What is the voting rights bill?

REPUBLICANS and Democrats have been going back and forth for weeks regarding the voting rights bill.

On June 22, 2021, Republicans blocked the voting rights legislation.

What is the voting rights bill?

The Democrats introduced an ambitious legislation that would usher in one of the largest federally mandated expansions of voting rights since the 1960s.

Known as the For the People Act, the bill is meant to change almost every aspect on how elections are conducted.

The bill is meant to ultimately build a new campaign financial system for the people, and attempt to curb the influence of money in politics by limiting partisan influence.

Part of the reason for the Democrats introducing the bill are former President Donald Trump's actions of falsely claiming the election was rigged.

Why have Republicans blocked the bill?

The Republicans blocked the bill on Tuesday, June 22, by using a legislative filibuster.

Failing to a 50-50 vote, many republicans also referred to the bill as the "Screw the People Act."

Republicans believe that instating federal infringement on state's authority to conduct their own elections will only benefit the Democratic party.

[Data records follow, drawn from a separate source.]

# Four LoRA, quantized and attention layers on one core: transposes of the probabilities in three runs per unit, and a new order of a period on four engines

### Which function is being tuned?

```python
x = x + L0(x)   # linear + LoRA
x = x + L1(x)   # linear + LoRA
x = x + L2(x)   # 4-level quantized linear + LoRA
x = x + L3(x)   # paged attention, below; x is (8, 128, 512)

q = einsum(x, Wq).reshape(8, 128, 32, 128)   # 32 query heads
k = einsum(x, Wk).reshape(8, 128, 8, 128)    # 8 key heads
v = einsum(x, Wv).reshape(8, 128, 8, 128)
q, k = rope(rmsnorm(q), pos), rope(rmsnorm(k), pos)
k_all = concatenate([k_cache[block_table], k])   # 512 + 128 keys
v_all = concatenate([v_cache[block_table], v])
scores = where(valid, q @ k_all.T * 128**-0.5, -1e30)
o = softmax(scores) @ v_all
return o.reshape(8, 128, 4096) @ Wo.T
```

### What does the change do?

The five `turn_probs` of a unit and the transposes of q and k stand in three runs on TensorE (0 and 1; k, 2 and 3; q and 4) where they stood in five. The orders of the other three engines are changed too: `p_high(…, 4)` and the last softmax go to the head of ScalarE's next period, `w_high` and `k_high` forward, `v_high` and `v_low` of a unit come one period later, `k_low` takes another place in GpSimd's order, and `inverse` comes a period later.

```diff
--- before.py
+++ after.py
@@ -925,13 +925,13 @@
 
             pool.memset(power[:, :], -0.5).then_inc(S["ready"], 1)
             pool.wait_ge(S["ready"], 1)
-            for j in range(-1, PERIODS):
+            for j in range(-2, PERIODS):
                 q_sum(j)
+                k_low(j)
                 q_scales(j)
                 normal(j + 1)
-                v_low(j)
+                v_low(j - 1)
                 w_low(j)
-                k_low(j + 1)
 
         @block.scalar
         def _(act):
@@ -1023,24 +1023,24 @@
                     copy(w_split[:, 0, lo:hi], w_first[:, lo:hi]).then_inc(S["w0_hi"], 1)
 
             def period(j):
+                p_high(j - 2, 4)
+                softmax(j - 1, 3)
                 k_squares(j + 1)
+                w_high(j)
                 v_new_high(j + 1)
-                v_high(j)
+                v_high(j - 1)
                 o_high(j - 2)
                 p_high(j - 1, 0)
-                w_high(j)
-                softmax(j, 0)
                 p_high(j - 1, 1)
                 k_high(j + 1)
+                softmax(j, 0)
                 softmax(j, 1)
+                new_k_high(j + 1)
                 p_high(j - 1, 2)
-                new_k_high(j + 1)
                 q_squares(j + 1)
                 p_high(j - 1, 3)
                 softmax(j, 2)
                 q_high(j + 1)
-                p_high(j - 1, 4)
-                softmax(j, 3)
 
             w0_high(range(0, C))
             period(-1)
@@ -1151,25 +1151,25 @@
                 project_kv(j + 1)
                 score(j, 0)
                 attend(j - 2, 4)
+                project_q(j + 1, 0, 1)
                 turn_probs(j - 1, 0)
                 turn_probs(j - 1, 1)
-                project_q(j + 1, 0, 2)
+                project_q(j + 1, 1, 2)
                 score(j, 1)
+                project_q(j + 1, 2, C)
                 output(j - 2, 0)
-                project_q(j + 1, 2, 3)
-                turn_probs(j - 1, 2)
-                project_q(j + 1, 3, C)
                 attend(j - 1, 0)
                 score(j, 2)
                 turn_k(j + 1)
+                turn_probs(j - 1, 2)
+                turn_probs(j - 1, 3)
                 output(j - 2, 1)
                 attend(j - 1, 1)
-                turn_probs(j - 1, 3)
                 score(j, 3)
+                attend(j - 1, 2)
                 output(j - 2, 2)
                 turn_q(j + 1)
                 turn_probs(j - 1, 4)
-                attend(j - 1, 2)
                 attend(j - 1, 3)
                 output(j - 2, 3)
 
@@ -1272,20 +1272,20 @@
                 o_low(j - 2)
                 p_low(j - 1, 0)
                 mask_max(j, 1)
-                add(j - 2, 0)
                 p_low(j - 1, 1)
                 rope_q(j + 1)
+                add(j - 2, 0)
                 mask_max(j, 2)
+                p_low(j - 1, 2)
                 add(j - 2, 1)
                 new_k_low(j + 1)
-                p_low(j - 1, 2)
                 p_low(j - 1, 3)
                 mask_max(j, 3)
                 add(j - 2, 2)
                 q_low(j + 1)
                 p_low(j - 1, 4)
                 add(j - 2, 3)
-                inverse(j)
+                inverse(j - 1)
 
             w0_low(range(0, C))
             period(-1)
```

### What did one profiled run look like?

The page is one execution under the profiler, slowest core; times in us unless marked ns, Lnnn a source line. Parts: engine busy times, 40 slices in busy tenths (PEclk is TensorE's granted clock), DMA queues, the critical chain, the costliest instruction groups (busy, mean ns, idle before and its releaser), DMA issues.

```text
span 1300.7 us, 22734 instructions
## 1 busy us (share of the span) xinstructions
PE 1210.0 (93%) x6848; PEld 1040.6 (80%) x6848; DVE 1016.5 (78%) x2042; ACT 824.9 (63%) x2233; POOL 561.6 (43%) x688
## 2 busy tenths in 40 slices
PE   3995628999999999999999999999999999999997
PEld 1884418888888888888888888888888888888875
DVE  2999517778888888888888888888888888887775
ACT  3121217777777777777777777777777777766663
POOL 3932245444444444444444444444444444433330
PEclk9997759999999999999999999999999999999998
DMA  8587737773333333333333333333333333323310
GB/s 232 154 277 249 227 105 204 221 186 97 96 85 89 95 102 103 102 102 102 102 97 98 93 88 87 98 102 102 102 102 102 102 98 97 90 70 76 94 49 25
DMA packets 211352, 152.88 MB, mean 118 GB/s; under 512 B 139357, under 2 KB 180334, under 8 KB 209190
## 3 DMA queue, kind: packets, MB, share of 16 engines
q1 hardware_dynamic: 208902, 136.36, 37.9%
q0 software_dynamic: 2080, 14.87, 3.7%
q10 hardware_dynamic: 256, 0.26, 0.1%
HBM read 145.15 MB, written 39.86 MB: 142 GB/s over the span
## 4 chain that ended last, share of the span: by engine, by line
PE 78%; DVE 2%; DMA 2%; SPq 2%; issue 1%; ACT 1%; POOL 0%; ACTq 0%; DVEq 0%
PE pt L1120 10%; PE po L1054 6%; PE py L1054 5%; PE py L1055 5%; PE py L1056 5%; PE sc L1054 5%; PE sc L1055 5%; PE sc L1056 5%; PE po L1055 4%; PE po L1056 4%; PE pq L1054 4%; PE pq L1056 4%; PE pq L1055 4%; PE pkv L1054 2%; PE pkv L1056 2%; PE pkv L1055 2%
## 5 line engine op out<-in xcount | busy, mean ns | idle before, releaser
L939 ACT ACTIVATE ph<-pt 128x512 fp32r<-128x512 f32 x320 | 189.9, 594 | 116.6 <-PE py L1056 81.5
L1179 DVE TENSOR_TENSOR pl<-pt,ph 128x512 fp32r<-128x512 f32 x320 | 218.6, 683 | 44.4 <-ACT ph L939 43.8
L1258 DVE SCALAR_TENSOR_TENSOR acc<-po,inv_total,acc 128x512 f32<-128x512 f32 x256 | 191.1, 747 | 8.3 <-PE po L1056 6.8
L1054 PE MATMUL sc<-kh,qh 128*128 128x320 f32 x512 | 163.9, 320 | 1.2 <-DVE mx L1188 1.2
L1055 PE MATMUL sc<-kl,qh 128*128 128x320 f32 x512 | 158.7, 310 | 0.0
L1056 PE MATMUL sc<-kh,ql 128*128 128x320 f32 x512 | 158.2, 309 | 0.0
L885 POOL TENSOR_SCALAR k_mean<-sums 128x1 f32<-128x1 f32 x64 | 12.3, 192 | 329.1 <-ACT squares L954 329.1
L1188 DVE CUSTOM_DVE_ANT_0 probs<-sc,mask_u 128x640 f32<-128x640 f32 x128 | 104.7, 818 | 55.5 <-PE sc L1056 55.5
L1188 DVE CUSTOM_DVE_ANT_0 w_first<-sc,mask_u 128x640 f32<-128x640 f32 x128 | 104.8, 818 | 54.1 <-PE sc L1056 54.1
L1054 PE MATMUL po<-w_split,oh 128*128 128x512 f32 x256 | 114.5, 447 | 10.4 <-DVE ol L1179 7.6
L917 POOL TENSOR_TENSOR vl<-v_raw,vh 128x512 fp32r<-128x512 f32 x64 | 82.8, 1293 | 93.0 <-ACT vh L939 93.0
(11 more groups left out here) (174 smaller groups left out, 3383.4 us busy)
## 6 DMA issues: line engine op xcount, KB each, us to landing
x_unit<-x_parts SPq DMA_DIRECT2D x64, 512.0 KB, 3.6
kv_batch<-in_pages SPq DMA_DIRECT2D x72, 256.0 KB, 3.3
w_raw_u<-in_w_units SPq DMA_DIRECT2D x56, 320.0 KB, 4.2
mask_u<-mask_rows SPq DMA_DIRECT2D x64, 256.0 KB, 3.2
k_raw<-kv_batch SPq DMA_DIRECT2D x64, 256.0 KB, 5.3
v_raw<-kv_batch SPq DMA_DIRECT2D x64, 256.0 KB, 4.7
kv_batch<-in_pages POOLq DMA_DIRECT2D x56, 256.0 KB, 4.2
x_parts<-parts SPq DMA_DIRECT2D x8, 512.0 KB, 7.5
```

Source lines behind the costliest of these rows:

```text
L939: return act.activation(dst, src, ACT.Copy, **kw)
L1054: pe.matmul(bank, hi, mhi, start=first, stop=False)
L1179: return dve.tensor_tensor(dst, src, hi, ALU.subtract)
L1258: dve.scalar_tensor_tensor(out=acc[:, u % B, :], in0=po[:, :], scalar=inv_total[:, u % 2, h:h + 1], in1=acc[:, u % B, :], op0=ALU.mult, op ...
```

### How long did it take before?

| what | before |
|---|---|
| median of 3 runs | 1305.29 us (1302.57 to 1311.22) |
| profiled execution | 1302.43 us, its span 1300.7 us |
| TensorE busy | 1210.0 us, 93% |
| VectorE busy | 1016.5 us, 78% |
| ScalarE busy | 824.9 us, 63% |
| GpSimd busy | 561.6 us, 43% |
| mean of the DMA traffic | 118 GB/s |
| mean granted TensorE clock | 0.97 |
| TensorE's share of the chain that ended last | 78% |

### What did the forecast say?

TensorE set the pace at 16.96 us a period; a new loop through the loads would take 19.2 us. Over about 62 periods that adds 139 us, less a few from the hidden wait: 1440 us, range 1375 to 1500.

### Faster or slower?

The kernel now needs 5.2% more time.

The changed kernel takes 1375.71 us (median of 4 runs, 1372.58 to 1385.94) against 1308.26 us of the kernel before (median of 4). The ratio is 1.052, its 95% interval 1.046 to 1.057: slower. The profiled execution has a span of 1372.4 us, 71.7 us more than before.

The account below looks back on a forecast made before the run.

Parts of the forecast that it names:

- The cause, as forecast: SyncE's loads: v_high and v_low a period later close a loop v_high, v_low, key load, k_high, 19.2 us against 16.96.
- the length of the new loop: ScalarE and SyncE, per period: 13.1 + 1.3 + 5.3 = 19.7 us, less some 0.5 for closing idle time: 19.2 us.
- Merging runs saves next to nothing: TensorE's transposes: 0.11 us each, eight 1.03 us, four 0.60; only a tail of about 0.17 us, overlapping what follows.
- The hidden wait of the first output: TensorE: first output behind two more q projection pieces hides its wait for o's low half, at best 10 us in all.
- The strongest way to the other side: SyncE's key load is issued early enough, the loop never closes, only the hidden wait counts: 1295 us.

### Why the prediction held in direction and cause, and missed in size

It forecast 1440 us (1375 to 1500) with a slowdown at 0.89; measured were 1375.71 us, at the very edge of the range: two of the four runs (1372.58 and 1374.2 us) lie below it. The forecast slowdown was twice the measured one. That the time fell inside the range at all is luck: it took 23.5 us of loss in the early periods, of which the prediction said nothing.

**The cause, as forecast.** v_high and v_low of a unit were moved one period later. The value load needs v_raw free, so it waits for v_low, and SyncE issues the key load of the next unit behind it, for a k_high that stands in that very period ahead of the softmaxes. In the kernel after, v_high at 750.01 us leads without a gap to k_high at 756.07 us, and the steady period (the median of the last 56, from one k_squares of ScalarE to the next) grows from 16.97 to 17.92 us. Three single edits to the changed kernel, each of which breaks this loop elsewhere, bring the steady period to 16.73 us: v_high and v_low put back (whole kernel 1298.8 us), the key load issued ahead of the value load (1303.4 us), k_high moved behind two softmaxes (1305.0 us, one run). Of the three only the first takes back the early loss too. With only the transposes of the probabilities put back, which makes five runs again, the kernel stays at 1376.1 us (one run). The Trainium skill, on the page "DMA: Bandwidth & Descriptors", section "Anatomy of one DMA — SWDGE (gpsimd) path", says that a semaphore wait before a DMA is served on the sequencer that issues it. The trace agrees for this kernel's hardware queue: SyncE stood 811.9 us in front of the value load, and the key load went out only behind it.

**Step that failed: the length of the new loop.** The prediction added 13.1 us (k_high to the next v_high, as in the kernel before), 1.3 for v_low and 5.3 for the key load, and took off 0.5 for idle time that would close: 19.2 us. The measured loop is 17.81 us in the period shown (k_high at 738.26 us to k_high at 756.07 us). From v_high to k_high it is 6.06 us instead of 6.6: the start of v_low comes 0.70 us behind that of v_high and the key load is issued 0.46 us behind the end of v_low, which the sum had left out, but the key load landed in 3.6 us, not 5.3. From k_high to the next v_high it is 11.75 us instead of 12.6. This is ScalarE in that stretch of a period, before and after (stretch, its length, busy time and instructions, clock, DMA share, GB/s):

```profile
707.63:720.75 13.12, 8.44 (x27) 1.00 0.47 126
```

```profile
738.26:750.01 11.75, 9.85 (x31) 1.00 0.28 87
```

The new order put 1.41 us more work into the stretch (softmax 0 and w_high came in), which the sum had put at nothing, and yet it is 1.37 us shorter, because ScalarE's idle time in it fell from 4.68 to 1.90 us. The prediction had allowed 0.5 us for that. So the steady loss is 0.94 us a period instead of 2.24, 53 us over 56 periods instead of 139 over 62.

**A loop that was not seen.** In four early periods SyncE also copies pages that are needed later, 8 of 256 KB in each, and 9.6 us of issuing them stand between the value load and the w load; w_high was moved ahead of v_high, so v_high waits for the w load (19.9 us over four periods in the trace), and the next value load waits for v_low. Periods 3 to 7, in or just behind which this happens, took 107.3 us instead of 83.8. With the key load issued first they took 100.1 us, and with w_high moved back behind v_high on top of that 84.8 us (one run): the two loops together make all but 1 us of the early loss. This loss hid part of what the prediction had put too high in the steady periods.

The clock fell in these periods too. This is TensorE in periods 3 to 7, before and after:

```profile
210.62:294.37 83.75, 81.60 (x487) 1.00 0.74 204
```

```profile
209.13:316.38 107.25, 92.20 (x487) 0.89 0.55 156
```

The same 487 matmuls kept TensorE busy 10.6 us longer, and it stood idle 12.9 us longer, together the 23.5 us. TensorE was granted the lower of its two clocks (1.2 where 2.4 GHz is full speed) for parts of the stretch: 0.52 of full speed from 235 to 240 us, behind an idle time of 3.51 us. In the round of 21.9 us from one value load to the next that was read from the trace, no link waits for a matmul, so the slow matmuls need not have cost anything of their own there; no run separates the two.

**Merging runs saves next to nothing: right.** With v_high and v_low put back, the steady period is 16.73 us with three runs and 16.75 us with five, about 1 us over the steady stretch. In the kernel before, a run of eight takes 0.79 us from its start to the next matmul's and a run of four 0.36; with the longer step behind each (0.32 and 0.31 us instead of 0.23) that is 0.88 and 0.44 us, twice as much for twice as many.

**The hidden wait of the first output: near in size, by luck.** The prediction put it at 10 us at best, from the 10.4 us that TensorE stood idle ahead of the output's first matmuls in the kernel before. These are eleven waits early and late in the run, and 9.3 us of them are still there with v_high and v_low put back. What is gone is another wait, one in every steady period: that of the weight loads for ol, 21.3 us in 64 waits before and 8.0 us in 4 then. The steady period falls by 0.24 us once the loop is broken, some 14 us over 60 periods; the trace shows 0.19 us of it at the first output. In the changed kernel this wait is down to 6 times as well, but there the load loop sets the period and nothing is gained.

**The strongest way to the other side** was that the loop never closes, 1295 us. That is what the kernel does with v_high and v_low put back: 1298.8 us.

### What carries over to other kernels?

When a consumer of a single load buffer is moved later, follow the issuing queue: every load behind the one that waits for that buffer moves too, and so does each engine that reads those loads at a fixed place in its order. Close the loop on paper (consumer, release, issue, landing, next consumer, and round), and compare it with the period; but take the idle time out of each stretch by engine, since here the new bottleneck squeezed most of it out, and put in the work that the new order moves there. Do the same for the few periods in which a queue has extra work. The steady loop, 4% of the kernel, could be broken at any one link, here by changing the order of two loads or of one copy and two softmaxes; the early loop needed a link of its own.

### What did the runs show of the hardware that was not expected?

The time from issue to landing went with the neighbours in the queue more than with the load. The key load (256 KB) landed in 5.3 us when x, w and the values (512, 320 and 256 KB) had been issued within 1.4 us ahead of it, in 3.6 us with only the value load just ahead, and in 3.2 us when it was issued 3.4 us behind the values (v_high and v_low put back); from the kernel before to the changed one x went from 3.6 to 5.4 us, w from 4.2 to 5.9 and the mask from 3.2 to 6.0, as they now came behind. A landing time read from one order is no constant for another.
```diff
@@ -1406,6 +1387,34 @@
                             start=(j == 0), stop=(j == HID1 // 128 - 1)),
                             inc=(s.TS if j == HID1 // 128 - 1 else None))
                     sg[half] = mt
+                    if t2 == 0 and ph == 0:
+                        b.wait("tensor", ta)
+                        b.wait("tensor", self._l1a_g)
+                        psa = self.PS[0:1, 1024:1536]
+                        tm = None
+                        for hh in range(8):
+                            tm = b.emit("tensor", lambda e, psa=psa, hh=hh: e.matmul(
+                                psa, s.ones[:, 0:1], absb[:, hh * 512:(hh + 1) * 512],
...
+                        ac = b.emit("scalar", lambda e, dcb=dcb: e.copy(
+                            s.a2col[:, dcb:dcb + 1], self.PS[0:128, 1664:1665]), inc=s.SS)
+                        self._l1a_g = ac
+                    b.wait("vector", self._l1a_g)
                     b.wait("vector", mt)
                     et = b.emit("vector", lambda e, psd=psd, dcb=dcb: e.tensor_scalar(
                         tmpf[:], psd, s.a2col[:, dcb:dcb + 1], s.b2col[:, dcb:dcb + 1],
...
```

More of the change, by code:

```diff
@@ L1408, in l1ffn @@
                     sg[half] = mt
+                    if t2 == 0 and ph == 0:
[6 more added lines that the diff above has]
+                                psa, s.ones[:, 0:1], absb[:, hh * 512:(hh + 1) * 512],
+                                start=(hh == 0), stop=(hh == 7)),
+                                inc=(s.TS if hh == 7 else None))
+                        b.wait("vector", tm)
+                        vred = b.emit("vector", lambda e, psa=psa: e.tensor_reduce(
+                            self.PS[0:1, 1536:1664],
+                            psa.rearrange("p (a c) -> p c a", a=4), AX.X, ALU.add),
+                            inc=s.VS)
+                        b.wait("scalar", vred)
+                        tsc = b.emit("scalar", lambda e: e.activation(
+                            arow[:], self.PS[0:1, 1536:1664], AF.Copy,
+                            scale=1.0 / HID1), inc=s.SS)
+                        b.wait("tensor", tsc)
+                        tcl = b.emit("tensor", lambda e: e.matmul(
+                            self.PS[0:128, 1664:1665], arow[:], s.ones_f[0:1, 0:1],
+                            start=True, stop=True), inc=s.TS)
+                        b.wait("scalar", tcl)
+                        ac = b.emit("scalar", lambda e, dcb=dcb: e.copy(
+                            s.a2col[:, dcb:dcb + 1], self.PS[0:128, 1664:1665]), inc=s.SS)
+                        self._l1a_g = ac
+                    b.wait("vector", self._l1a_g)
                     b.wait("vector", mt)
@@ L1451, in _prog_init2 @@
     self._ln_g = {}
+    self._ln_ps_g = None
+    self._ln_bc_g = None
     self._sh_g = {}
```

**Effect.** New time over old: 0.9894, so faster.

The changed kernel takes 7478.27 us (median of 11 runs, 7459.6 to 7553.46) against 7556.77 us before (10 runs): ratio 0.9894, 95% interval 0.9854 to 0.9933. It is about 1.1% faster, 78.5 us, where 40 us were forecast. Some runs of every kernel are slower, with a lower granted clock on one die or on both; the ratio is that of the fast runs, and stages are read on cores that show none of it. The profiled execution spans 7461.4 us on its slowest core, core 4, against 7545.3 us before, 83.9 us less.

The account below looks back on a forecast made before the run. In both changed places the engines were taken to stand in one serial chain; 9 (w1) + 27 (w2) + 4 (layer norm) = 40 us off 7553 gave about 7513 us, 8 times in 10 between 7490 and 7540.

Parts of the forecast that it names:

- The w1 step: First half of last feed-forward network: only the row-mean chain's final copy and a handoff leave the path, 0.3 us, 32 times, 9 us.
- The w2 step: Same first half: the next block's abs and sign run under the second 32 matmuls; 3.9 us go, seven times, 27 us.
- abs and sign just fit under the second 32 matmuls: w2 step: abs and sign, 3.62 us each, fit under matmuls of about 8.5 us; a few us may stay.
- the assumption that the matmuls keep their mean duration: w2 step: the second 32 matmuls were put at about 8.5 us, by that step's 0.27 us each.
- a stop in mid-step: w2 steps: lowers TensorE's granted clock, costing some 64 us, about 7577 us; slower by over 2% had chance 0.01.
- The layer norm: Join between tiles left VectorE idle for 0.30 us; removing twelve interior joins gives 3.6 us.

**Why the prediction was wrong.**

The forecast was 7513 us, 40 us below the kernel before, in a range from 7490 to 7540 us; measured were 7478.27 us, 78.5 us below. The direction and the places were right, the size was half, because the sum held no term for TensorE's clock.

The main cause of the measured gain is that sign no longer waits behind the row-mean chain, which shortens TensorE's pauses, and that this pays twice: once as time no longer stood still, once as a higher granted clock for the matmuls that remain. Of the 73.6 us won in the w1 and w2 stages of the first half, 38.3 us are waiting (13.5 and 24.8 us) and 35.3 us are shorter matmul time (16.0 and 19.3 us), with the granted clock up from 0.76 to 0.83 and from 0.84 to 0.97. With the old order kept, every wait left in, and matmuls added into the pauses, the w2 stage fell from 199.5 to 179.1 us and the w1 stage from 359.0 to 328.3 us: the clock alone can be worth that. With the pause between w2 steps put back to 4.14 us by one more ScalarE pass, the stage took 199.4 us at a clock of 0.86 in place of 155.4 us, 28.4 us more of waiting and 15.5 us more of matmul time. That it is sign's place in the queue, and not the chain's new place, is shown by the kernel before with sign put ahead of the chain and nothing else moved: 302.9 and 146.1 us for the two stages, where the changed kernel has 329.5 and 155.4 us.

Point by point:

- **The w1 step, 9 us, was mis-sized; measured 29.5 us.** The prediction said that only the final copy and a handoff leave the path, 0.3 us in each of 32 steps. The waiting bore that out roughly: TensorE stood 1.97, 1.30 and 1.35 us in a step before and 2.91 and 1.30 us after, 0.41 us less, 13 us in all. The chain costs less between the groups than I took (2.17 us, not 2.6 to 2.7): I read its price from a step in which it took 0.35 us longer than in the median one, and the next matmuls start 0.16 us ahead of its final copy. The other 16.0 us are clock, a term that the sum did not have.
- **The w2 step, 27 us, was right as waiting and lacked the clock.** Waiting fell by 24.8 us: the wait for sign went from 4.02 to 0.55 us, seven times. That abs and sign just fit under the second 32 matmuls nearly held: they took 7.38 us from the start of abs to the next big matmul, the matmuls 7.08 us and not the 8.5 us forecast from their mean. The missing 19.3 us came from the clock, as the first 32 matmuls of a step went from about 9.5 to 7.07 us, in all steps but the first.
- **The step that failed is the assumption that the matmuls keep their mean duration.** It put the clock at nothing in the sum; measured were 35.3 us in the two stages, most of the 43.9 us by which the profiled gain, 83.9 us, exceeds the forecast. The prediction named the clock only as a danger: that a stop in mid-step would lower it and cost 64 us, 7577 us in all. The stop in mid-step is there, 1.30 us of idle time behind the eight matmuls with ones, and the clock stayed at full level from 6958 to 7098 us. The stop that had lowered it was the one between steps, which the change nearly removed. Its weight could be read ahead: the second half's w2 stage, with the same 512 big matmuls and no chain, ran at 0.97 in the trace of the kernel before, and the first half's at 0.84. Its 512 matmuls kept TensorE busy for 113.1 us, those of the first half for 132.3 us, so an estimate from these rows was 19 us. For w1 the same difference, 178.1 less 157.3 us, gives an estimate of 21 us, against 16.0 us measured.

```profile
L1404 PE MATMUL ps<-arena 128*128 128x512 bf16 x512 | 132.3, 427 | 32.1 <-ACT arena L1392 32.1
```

The Republican party has been seeking to implement a number of restrictive voting measures that could cause minorities and lower-income Americans to have trouble casing a vote.

Their push comes after Trump's claims and the democrats pushed back by introducing this bill.

Would the bill end legislative filibuster?

Legislative filibuster is among one of the more controversial topics between the two parties.

Filibuster is a Senate practice used to delay a proposed law from being brought to a vote. This is the second time it has been used since Joe Biden took office, the first time was by blocking the bipartisan commission investigating related to the January 6 riots at the U.S. Capitol.

White House press secretary Jen Psaki, addressed the media during a press conference regarding the tactic, prior to the bill being blocked.

"As it relates to the filibuster, I don't think you have to take it from us, that would be Congress moving forward — or making a decision. If the vote is unsuccessful tomorrow, we suspect it will prompt a new conversation about the path forward. And we'll see where that goes."